Еще часа два я сушил пультик феном,
разобрав его на составляющие, и — о чудо —
он ожил! (Что совершенно
не свойственно электронике, попавшей в воду
на час. Это я к тому, что домашние бесы
все-таки шутили со мной не слишком зло.)
Замечательные куски жизни прошли в этом
странном Белом
доме с нечистой силой. Одно время у меня жил Саша Абдулов — он ушел из дома,
потерял бумажник со всеми
документами и на тот момент не имел ничего, кроме
узнаваемой внешности и автомобиля «Нива».
Саша поселился в
крохотной «дворницкой» (он входил туда сантиметр
в сантиметр), и тихая моя загородная жизнь наполнилась
его бешеной энергией.
Все должно было быть в
превосходной степени: если пир
— то на весь мир, если плова — то гора, если
водки — то море, если
гости — то чтоб сидели друг на друге, если девушка-модель
— то чтоб три метра ростом. Гости почему-то
сидели всегда на кухоньке, зажатые между
дверкой в баню и
грозно гудящим аппаратом АГВ. Я заметил, что
гости, как кошки, безошибочно выбирают
энергетически
правильные места. Если хотите узнать, где у
вас в доме хорошо, пустите в него много
гостей, дайте им выпить и посмотрите, как
они расположатся.

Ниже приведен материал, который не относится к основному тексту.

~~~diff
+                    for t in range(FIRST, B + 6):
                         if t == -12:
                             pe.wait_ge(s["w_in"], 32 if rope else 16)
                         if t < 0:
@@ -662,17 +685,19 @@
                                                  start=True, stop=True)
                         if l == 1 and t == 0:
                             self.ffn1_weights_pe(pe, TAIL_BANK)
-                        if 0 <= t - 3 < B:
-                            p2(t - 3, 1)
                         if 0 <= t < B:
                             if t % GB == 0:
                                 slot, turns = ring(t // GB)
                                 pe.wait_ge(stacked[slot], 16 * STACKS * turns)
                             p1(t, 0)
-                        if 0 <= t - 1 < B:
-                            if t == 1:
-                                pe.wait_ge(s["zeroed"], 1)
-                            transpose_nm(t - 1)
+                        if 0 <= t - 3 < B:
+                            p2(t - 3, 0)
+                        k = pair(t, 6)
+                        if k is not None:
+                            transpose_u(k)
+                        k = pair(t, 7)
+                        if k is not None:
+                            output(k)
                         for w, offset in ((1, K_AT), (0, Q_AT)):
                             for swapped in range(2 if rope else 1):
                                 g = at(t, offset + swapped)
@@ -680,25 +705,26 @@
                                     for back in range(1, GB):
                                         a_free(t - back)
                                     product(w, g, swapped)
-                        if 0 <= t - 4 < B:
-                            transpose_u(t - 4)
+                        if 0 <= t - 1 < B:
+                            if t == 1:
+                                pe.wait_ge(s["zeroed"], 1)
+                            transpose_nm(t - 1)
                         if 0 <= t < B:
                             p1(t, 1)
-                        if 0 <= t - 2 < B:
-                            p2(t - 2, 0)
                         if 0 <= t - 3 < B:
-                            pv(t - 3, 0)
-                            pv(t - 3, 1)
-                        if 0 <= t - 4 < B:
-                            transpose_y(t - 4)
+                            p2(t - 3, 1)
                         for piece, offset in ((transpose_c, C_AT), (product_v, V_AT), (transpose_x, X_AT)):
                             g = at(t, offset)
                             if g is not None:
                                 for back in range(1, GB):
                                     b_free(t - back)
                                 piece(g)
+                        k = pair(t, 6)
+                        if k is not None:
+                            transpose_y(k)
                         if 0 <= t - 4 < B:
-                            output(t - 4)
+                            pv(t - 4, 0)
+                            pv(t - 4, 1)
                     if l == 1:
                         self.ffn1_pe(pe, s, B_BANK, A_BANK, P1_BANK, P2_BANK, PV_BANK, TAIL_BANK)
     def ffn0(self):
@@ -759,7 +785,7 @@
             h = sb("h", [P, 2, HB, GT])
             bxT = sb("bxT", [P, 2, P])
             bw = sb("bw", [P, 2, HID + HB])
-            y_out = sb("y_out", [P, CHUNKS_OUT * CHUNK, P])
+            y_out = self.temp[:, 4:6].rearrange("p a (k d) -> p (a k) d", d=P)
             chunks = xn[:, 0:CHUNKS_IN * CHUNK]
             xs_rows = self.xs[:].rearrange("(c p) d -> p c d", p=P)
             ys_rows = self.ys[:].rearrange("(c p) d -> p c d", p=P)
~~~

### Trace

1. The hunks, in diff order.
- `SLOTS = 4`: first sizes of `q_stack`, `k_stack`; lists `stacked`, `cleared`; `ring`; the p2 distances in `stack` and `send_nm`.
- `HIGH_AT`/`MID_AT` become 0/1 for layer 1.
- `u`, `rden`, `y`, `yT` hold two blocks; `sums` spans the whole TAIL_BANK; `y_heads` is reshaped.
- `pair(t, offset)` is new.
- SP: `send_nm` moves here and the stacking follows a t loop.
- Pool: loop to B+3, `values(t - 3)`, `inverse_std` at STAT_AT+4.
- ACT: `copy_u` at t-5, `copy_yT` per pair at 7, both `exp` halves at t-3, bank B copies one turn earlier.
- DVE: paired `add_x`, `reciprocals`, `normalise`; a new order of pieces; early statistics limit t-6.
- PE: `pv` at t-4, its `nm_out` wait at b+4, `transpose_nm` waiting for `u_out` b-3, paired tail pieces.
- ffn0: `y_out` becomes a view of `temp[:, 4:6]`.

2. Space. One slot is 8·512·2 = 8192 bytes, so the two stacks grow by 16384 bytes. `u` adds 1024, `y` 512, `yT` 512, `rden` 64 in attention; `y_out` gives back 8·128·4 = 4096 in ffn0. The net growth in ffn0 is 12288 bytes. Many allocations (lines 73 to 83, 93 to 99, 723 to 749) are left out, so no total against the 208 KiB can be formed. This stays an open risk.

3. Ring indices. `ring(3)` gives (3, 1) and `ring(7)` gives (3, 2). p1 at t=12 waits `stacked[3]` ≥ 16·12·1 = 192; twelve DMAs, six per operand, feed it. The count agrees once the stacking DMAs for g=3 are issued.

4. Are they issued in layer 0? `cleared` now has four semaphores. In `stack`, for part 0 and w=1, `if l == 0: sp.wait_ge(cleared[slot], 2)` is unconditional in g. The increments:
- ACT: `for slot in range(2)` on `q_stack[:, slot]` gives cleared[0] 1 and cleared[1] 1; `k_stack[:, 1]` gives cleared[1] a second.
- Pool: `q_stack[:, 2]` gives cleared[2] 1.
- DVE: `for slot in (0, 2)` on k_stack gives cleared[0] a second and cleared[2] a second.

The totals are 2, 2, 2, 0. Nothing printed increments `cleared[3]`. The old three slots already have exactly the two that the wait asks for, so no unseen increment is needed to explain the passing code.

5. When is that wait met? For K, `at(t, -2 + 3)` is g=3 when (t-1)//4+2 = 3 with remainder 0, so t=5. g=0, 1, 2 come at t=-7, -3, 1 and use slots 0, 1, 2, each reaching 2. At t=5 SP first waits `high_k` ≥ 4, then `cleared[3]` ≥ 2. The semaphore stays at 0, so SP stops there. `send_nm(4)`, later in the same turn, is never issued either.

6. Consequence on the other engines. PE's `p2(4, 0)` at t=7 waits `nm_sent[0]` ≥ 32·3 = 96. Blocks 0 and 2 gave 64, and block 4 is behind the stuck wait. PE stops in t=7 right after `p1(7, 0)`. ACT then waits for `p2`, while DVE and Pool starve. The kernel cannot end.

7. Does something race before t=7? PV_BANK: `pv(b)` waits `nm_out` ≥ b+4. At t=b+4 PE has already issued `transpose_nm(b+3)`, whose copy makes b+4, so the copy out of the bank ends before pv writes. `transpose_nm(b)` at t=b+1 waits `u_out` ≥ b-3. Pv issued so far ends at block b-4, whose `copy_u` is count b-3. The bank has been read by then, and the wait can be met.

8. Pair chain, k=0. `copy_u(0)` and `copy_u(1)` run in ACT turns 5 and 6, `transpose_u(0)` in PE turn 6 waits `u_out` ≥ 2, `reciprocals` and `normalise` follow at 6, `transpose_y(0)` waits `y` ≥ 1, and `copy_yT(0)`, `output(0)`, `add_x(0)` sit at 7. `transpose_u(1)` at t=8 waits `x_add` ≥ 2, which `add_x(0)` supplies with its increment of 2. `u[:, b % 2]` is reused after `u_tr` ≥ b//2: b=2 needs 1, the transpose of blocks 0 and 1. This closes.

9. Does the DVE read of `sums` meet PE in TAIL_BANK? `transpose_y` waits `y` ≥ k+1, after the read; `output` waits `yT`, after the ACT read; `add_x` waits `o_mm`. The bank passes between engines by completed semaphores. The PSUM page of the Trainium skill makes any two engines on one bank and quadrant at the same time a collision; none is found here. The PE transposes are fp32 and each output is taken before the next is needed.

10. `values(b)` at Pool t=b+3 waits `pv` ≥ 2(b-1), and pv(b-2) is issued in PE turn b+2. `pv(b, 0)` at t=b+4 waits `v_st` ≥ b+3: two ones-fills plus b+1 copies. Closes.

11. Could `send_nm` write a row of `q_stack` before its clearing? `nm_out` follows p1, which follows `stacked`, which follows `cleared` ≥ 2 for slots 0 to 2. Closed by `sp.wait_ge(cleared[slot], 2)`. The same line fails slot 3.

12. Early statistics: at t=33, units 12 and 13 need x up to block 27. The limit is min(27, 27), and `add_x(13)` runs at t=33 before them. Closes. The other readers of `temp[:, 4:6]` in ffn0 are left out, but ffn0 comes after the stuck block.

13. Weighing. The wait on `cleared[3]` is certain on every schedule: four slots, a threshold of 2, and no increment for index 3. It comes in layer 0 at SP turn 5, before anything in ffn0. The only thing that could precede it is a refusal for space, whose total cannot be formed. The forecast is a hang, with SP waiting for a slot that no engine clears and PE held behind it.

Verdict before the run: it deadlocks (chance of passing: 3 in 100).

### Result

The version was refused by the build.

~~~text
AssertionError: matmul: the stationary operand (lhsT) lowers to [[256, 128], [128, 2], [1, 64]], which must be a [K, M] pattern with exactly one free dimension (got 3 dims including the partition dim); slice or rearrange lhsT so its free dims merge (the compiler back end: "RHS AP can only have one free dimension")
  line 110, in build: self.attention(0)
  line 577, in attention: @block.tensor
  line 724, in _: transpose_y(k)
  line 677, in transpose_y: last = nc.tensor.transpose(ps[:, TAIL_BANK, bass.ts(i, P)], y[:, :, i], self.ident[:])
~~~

В шестиметровую
кухоньку набивалось человек пятнадцать, и
все были счастливы. Я выходил на улицу в
ночь — подышать,
представлял дом в разрезе и удивлялся:
огромный куб — совершенно пустой, и в
крохотном пространстве в
нижнем углу — плотная куча людей. И гуляли
до утра, и вели прекрасные беседы, и пели
песни, и мчались спозаранку — кто в
театр, кто на студию, а Ксюша Стриж неслась
на радио, и через час я включал в машине
приемник и слышал ее голос, и вечером
встречались снова, и все на свете у нас
получалось.
Или это мы были такие
молодые?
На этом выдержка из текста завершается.